Has anyone ever attempted to make a replacement FDS BIOS? Using the dumped real FDS BIOS obviously works for emulation, but that dump is still a copyrighted work.
The replacement BIOS wouldn't need to be a drop-in replacement for the real thing on real hardware. It would only need to work well enough so that emulating .FDS images works. In other words, it would just need to emulate the real BIOS' behavior from the Famicom's point of view.
There is high-level emulation (HLE), which isn't cycle-accurate but which GBA emulators have successfully offered for a long time. But one thing that makes HLE easy on GBA but hard on FDS is the fact that while GBA uses syscall numbers, FDS uses hardcoded entry points. This is the same thing that makes reimplementing the BIOS from scratch in 6502 assembly language so hard, as the replacement routines have to be the same lengths as the originals..

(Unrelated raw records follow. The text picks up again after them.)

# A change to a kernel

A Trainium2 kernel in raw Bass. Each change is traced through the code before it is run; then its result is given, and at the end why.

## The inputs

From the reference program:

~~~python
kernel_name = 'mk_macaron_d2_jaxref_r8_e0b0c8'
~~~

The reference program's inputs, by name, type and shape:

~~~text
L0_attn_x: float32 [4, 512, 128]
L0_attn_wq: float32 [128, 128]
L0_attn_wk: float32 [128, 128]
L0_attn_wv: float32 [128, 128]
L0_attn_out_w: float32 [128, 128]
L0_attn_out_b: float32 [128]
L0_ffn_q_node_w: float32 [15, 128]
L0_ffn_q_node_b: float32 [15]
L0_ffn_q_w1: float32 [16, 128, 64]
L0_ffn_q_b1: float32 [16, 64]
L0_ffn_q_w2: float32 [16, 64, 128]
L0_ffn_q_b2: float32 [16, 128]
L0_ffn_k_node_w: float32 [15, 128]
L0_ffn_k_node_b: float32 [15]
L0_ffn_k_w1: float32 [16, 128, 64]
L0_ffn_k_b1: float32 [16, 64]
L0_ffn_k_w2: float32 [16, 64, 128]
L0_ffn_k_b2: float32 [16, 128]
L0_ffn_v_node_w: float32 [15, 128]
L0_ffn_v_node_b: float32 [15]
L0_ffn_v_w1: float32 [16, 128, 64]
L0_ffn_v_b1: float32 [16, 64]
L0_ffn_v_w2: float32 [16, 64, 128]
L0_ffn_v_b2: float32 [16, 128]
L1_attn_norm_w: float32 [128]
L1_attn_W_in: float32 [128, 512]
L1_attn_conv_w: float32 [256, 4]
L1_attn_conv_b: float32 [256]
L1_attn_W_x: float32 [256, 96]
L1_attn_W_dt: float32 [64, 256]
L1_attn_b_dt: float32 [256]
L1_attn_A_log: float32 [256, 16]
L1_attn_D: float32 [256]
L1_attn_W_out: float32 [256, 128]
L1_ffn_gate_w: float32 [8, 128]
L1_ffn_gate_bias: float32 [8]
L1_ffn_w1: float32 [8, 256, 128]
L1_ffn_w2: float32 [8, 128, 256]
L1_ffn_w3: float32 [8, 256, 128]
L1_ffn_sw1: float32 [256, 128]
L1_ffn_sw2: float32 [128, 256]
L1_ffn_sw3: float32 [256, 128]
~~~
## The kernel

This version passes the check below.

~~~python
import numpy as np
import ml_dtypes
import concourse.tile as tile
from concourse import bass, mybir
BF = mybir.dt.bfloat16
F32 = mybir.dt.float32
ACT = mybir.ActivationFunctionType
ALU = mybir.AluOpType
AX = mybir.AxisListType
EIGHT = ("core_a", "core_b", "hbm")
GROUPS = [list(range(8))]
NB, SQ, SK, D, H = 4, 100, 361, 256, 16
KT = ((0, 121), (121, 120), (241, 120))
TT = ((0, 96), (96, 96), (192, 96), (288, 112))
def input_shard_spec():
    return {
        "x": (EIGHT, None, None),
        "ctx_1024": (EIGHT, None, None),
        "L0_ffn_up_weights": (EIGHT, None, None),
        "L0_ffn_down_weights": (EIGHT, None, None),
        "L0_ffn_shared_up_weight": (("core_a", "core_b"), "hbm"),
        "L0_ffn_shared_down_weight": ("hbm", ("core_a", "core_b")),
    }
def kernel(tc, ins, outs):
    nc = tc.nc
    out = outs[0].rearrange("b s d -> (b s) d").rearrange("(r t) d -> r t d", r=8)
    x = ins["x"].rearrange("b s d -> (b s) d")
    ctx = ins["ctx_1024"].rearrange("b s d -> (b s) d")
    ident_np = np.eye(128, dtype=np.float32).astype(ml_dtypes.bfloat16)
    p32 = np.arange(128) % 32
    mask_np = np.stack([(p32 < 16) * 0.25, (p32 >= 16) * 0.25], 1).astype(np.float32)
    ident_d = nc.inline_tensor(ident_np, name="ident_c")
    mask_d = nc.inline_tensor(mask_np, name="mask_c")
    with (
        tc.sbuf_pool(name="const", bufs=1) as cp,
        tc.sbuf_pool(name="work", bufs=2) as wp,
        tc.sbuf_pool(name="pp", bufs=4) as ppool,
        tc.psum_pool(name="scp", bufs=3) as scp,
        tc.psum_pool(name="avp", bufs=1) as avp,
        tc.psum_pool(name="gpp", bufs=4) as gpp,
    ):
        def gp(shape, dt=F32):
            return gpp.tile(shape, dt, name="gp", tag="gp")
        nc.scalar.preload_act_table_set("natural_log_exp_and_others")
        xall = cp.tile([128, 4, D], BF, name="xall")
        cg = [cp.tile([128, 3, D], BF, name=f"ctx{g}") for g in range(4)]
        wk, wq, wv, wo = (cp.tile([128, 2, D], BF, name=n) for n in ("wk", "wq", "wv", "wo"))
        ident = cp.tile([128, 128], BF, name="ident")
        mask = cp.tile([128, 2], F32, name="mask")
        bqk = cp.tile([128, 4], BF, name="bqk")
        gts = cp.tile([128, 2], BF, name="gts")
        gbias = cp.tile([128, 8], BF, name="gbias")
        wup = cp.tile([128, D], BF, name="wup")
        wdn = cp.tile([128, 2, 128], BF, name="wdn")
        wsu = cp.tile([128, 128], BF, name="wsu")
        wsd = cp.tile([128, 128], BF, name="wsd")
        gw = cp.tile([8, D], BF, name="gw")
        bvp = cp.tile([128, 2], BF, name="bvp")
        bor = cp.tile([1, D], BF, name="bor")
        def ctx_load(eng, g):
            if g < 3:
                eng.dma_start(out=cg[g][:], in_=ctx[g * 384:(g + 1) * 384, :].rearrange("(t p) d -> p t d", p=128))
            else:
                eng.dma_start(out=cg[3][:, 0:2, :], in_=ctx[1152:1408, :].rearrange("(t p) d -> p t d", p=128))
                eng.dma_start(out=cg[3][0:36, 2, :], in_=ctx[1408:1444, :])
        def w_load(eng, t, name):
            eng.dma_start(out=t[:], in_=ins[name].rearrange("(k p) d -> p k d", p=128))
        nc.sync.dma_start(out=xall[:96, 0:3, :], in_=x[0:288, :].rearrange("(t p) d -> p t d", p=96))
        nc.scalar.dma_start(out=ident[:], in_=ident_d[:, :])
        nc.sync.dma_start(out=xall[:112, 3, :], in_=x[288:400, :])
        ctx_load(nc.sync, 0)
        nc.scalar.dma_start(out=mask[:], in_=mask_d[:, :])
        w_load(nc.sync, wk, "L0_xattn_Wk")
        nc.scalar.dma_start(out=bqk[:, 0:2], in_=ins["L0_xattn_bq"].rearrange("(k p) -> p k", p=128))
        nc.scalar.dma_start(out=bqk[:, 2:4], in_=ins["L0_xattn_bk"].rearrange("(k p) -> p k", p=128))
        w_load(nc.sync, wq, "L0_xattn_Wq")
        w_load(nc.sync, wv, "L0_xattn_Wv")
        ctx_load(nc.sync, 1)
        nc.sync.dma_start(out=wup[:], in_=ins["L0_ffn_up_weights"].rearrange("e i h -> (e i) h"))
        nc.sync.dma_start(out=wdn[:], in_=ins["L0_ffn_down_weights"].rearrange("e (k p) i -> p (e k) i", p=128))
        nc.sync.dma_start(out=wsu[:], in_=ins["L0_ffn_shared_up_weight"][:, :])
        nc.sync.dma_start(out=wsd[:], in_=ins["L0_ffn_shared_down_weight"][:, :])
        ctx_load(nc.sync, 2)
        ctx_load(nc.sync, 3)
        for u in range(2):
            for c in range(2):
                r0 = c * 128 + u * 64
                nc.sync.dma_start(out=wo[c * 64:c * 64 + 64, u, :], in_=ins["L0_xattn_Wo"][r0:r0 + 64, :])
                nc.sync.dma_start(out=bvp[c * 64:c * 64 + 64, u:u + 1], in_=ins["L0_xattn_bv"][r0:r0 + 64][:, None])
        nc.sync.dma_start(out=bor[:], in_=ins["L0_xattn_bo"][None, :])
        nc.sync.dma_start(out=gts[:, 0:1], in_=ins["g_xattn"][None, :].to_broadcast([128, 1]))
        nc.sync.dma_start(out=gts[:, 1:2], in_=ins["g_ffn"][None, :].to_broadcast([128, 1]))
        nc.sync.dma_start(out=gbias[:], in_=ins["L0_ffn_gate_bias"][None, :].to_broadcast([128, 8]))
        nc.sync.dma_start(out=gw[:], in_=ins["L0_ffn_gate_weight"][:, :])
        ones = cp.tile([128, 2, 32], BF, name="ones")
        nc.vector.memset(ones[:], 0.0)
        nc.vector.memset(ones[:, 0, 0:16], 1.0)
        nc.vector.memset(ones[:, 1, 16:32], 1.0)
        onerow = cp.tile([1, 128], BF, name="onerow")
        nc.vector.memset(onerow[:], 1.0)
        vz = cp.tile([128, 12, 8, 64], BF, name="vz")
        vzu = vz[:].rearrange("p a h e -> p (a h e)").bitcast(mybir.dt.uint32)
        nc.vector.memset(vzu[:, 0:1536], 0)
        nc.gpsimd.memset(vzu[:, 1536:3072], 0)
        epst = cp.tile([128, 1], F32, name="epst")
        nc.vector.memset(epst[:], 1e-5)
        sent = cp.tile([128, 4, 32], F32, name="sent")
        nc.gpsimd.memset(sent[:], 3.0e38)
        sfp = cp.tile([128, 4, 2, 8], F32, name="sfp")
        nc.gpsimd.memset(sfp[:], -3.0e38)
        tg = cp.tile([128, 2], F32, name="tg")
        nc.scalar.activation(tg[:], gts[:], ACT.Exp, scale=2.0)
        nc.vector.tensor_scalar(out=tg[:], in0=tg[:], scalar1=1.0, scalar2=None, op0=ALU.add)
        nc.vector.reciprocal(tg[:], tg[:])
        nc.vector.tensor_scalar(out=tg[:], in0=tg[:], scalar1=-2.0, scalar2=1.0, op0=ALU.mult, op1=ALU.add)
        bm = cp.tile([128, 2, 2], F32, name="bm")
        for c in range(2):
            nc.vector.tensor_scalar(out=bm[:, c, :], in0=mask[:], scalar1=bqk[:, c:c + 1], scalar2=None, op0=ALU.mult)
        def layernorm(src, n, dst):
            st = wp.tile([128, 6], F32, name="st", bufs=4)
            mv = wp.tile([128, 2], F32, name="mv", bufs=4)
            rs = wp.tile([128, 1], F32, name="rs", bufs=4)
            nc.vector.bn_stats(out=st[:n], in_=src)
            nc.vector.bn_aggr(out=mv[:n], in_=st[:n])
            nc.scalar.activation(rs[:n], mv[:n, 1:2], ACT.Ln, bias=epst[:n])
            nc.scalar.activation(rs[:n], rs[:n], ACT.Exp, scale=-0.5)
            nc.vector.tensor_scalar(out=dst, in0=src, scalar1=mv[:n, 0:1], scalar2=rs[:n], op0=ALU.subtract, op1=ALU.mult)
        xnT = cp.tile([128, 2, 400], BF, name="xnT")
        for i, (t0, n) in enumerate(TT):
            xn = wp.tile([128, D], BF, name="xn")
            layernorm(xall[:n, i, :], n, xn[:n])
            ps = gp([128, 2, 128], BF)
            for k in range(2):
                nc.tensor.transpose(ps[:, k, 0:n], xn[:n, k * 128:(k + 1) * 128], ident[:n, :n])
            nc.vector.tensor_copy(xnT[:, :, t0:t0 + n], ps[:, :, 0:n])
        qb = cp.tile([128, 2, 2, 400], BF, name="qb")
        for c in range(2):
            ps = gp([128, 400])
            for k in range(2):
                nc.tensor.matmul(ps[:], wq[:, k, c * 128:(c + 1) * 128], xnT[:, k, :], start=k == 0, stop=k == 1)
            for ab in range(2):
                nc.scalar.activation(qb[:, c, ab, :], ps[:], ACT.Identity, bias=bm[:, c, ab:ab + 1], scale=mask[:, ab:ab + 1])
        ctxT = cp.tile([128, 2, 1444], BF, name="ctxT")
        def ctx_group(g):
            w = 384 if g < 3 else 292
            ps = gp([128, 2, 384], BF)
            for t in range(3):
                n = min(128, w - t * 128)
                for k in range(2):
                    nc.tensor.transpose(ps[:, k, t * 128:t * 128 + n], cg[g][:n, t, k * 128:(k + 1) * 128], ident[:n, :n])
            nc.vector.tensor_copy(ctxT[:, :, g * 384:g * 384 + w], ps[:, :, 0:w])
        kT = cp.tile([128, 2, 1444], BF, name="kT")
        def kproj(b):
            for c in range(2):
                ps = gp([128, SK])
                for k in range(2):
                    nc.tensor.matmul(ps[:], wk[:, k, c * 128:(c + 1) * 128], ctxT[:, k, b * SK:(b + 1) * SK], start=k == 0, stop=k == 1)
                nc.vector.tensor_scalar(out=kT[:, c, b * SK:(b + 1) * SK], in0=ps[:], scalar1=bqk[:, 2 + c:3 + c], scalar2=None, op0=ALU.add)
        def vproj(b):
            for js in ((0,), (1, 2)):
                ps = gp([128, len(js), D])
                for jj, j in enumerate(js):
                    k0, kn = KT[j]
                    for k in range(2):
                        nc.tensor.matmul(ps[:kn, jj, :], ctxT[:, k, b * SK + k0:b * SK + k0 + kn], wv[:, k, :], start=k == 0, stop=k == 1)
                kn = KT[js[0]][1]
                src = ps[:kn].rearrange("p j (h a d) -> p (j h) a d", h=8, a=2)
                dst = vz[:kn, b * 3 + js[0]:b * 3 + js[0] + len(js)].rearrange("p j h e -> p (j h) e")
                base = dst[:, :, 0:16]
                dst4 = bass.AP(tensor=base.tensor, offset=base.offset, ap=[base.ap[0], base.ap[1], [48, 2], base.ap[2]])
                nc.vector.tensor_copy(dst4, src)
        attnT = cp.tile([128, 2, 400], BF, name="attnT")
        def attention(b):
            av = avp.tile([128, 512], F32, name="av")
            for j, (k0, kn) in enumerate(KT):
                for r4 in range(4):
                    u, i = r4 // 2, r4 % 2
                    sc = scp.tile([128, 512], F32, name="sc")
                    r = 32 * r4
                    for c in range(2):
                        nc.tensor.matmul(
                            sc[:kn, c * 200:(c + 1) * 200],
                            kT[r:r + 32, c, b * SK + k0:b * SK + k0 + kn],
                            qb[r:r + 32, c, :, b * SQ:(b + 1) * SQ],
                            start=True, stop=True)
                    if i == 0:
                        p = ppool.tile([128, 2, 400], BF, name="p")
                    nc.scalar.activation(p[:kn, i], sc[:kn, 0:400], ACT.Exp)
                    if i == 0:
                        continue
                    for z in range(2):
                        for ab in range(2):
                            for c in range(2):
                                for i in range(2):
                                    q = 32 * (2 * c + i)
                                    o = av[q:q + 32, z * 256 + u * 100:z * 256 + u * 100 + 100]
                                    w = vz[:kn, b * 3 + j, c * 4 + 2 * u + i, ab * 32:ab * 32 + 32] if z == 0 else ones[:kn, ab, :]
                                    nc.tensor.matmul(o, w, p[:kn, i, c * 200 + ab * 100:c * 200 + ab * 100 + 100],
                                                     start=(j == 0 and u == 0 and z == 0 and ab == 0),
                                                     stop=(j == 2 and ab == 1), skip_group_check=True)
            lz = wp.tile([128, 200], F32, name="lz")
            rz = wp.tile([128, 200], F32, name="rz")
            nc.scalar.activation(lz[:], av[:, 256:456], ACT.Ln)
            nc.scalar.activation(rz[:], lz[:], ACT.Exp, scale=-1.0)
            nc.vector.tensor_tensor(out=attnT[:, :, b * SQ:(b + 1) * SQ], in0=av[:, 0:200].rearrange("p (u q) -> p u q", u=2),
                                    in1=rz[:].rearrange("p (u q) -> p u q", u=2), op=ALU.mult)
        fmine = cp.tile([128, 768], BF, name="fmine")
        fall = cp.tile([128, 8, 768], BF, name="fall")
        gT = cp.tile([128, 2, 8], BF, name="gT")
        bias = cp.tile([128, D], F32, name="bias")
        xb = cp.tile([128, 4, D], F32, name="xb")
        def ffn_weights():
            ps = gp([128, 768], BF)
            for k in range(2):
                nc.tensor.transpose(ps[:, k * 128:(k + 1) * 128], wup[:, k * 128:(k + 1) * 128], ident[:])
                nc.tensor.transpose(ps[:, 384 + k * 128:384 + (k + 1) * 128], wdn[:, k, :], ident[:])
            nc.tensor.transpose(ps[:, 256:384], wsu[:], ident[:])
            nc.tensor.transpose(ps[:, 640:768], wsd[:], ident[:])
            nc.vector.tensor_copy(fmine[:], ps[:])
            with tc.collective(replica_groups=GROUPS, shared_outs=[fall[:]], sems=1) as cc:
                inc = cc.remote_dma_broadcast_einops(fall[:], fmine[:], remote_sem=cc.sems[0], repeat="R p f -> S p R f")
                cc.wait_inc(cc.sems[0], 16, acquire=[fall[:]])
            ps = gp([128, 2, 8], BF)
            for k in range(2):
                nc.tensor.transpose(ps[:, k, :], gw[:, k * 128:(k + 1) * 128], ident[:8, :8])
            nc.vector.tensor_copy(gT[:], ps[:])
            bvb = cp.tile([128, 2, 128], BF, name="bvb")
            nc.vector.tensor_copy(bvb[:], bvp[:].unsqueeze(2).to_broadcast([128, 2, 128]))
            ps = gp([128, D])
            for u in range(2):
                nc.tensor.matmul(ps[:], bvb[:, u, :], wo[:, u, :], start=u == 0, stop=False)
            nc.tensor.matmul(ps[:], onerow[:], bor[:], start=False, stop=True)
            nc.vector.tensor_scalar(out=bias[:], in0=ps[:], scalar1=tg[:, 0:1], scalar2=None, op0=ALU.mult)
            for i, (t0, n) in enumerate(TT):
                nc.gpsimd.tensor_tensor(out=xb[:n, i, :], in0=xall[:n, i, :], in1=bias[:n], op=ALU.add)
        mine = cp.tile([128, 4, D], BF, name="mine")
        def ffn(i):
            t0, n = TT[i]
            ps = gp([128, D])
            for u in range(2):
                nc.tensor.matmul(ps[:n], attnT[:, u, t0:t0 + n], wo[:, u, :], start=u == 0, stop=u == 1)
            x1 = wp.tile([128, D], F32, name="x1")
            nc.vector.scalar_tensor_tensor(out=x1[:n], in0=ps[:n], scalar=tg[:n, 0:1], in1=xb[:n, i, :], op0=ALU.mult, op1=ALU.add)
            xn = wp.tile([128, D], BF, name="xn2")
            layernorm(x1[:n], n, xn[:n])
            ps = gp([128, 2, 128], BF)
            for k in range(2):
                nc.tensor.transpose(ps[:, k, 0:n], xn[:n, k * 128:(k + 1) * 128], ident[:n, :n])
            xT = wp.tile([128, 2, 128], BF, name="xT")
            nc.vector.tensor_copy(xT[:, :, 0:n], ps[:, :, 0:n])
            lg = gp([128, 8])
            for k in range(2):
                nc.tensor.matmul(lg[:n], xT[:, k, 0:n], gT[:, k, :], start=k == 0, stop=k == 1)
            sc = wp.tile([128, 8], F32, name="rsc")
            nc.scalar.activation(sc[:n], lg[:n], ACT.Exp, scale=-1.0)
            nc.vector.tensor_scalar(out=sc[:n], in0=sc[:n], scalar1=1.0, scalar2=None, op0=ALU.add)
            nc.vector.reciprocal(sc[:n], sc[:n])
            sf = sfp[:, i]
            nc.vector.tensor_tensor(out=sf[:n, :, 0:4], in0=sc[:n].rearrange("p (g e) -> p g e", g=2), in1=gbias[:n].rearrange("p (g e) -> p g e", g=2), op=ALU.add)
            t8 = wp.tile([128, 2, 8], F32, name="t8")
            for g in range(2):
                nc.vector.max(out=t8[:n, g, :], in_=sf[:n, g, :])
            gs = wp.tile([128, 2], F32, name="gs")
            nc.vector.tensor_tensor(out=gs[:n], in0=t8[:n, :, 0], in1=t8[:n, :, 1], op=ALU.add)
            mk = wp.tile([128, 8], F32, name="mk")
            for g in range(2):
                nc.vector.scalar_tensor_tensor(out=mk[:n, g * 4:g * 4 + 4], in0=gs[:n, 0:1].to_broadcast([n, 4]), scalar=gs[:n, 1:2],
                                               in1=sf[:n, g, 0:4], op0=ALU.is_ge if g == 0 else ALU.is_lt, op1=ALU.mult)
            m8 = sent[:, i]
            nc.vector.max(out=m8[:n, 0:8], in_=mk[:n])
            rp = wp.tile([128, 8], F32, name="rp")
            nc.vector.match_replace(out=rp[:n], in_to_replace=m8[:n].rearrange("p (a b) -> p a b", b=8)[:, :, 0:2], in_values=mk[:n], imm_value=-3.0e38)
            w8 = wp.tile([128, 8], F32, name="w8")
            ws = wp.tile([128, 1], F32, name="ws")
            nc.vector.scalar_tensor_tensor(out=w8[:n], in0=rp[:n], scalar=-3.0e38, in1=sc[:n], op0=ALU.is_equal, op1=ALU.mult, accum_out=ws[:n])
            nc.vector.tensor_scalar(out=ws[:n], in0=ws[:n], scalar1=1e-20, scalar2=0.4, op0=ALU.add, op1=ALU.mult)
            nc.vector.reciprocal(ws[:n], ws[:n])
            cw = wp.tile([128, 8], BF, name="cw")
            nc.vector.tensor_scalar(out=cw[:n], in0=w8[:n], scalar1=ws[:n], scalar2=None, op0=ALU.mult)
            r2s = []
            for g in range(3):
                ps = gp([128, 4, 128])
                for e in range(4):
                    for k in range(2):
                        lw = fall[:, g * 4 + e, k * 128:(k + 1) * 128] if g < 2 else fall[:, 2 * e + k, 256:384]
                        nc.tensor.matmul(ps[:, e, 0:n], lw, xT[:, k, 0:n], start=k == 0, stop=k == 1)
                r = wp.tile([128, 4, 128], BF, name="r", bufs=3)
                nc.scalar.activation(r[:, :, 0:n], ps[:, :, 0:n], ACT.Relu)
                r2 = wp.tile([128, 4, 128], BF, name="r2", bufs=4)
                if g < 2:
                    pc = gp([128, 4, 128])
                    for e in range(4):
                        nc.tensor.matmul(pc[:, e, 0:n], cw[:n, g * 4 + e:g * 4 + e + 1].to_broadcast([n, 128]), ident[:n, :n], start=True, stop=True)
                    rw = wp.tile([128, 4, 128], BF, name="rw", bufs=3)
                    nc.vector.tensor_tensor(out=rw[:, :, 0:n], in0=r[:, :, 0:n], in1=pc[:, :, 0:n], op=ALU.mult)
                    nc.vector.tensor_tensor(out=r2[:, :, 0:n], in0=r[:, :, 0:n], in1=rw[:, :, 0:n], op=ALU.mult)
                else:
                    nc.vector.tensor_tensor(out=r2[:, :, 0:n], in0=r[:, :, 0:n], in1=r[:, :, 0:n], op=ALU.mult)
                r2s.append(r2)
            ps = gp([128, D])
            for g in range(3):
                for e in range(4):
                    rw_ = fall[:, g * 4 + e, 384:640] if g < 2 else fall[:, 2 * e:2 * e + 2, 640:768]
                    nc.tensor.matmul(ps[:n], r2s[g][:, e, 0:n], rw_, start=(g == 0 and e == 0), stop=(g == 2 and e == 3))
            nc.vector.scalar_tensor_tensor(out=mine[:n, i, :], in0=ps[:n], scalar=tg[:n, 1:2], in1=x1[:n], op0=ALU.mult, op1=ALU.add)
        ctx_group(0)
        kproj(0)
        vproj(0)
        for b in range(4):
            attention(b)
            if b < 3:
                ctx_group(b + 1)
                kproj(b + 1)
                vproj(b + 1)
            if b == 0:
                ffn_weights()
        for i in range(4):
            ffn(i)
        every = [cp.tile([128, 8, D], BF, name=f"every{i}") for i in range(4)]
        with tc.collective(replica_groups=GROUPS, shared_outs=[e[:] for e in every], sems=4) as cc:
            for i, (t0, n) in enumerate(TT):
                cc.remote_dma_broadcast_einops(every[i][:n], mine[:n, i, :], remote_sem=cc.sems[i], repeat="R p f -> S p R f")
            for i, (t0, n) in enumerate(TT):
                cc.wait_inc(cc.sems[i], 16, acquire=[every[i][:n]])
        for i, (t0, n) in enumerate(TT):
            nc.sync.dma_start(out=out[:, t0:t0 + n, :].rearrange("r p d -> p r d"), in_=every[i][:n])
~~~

I guess I never really checked... do any FDS games use the disk IO regs directly instead of invoking the bios?
Yes, in a sense. Games that have copy protection / counterfeit checks like Doki Doki Panic run their own "implementations" of the BIOS file check routine in software, counting the # of files manually, then reading past what the BIOS just read. So a few games manually edit ZP variables and FDS regs which the BIOS uses.
tepples wrote:
...as the replacement routines have to be the same lengths as the originals..
Can't the new routines just jump around a bit if they happen to be larger than the originals?
tokumaru wrote:
tepples wrote:
...as the replacement routines have to be the same lengths as the originals..
Can't the new routines just jump around a bit if they happen to be larger than the originals?
The ROM of the Enhanced Apple IIe and Apple IIGS computers does that, with some routines stored in a separate ROM bank. But there probably isn't much space left in the FDS BIOS unless you make the intro screen dramatically simpler and use it for overflow.
(I occasionally bump if I have a substantive reply to a post that I found while searching for something else.)